Pour revenir à l’explosion des pagers, Israël avait initialement nié toute implication, mais en novembre 2024, le Premier ministre israélien, Benjamin Netanyahou, a confirmé la responsabilité de son pays dans l’opération. Cette attaque a provoqué une onde de choc dans la région et a exacerbé les tensions entre Israël et le Hezbollah.

L’attaque a mis en lumière les vulnérabilités du Hezbollah et a été perçue comme un coup stratégique majeur.
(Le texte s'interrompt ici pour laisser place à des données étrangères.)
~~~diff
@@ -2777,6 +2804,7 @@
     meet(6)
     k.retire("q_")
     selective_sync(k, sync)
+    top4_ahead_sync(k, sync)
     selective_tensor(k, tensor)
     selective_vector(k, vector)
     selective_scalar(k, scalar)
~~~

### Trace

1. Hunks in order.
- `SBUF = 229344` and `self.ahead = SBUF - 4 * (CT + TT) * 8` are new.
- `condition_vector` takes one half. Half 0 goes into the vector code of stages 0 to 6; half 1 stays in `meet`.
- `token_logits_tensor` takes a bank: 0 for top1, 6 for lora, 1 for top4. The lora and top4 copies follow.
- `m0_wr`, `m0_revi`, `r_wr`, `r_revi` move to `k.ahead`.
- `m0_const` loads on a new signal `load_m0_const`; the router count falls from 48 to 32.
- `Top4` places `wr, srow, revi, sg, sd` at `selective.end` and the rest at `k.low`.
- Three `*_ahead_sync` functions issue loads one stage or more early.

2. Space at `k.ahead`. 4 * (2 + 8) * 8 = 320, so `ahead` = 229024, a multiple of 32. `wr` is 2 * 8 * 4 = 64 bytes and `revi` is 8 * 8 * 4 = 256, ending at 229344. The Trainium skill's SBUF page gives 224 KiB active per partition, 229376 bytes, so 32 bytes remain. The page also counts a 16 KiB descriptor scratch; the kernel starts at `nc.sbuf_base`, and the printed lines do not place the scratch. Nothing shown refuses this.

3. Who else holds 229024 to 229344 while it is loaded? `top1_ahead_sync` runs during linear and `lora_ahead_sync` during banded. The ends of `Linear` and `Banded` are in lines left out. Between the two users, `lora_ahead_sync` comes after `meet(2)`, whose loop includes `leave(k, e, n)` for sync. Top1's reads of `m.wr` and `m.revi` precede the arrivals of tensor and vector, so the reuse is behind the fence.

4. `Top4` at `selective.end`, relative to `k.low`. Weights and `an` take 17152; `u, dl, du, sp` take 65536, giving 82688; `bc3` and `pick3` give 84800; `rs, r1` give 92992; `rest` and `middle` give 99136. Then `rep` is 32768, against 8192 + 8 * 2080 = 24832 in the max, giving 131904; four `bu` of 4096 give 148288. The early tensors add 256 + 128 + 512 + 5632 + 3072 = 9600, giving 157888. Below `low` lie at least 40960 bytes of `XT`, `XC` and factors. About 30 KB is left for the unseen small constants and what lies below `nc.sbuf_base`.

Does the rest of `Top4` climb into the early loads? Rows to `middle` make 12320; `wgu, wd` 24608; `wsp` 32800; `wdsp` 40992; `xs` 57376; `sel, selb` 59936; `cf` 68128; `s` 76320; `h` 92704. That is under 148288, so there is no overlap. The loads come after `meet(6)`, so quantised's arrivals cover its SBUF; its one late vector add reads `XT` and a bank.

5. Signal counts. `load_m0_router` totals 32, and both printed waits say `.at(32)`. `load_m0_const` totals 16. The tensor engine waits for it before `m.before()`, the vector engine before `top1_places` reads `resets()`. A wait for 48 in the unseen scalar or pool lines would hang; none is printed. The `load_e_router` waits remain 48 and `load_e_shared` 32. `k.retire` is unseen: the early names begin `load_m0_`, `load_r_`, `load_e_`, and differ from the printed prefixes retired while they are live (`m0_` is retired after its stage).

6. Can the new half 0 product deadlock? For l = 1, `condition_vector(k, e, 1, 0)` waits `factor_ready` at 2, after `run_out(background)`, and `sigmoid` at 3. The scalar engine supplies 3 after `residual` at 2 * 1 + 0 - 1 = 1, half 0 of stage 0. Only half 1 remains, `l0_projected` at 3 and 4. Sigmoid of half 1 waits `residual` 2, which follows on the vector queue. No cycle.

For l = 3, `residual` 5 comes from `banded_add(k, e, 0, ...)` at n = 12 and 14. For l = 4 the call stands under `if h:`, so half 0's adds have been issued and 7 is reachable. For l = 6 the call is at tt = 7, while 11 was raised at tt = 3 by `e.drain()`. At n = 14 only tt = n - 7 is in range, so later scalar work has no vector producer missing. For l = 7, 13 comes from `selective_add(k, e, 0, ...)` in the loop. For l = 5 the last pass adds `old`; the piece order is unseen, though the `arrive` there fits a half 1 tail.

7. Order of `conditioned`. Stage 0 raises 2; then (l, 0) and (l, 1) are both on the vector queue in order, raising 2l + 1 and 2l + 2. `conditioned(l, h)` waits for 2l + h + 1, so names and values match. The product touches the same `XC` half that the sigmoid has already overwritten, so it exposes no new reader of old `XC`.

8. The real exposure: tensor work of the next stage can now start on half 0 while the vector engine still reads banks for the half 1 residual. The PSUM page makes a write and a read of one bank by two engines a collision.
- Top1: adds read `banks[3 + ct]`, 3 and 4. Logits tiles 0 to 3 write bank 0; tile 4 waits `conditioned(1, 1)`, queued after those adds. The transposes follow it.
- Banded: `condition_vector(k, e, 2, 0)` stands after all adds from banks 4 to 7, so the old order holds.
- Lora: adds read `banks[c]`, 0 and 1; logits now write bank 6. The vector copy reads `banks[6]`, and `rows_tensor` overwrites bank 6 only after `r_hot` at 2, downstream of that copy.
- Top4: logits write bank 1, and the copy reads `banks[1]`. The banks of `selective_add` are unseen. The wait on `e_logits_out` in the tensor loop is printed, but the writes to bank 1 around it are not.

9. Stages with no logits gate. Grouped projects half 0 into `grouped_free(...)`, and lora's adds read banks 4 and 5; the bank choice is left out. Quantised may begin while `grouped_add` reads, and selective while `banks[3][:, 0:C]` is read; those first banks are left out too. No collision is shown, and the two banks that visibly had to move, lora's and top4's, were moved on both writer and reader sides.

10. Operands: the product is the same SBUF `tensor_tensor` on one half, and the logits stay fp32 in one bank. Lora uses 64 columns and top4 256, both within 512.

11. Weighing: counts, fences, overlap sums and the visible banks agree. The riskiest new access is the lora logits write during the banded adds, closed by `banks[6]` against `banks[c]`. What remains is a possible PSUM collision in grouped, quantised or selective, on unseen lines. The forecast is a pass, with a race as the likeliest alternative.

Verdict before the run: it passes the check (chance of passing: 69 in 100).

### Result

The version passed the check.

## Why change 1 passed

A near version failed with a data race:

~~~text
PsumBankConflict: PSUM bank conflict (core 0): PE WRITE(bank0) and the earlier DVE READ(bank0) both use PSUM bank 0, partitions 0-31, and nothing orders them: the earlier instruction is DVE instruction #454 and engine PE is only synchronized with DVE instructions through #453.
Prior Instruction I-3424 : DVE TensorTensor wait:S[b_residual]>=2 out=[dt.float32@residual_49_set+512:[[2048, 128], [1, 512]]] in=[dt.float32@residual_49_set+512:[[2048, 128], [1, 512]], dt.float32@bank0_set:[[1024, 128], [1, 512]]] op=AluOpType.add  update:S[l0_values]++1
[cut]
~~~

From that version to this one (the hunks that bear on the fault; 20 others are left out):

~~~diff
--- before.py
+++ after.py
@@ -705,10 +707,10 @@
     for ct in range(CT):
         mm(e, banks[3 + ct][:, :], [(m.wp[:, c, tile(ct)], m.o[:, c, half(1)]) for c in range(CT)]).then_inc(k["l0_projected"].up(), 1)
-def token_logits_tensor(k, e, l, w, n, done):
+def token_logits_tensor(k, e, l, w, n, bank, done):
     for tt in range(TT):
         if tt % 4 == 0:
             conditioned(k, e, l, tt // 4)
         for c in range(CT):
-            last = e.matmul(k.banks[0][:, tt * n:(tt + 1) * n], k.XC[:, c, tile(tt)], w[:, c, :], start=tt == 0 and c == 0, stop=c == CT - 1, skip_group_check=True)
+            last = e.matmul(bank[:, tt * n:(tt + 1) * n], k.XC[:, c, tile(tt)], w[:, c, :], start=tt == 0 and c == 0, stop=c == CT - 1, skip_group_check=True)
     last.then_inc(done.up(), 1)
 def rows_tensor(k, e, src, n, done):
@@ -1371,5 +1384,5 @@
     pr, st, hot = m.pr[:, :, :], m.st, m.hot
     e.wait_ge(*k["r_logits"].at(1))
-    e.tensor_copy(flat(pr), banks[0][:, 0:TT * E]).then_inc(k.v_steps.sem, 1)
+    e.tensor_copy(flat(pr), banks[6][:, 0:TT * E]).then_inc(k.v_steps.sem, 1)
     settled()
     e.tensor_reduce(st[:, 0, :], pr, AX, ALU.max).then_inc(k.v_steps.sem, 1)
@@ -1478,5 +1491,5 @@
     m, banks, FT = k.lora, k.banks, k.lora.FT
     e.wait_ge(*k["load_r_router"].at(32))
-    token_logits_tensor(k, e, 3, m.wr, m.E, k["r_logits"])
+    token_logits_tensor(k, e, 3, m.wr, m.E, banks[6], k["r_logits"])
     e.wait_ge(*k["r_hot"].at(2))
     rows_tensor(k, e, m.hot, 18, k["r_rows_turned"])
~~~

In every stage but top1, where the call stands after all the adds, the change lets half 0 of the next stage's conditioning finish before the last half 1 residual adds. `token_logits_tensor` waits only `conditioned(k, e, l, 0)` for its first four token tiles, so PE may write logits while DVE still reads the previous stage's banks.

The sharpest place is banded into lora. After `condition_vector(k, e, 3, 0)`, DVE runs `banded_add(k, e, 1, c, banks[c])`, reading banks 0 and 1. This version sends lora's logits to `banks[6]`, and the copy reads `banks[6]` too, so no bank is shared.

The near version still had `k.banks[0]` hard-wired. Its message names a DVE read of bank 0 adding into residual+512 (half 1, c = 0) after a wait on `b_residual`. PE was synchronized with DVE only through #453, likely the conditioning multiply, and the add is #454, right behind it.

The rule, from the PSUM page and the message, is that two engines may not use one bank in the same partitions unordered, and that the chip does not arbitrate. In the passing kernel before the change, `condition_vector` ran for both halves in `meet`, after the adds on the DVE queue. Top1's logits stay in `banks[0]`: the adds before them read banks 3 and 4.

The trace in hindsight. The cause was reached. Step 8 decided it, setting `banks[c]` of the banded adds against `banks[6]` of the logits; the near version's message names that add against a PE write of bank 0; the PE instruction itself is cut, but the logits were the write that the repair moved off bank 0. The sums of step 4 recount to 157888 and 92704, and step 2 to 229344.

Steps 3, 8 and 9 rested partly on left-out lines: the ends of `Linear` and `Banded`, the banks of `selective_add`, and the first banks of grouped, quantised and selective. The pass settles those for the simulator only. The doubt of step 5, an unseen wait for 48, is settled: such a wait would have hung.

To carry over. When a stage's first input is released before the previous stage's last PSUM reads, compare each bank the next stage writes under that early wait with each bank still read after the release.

Cependant, elle a également soulevé des questions éthiques et juridiques concernant l’utilisation de telles méthodes dans les conflits modernes. Des experts en droit international ont débattu de la légalité de l’opération, certains la qualifiant de «terrorisme d’État», tandis que d’autres la considéraient comme une action légitime en temps de guerre.

L’affaire des pagers reste aujourd’hui un cas d’école de guerre asymétrique moderne. Plus qu’un simple sabotage, c’est une leçon de stratégie, de planification et de psychologie militaire. Les forces non étatiques demeurent vulnérables face à un État capable d’allier patience, ingénierie et coordination à une échelle internationale.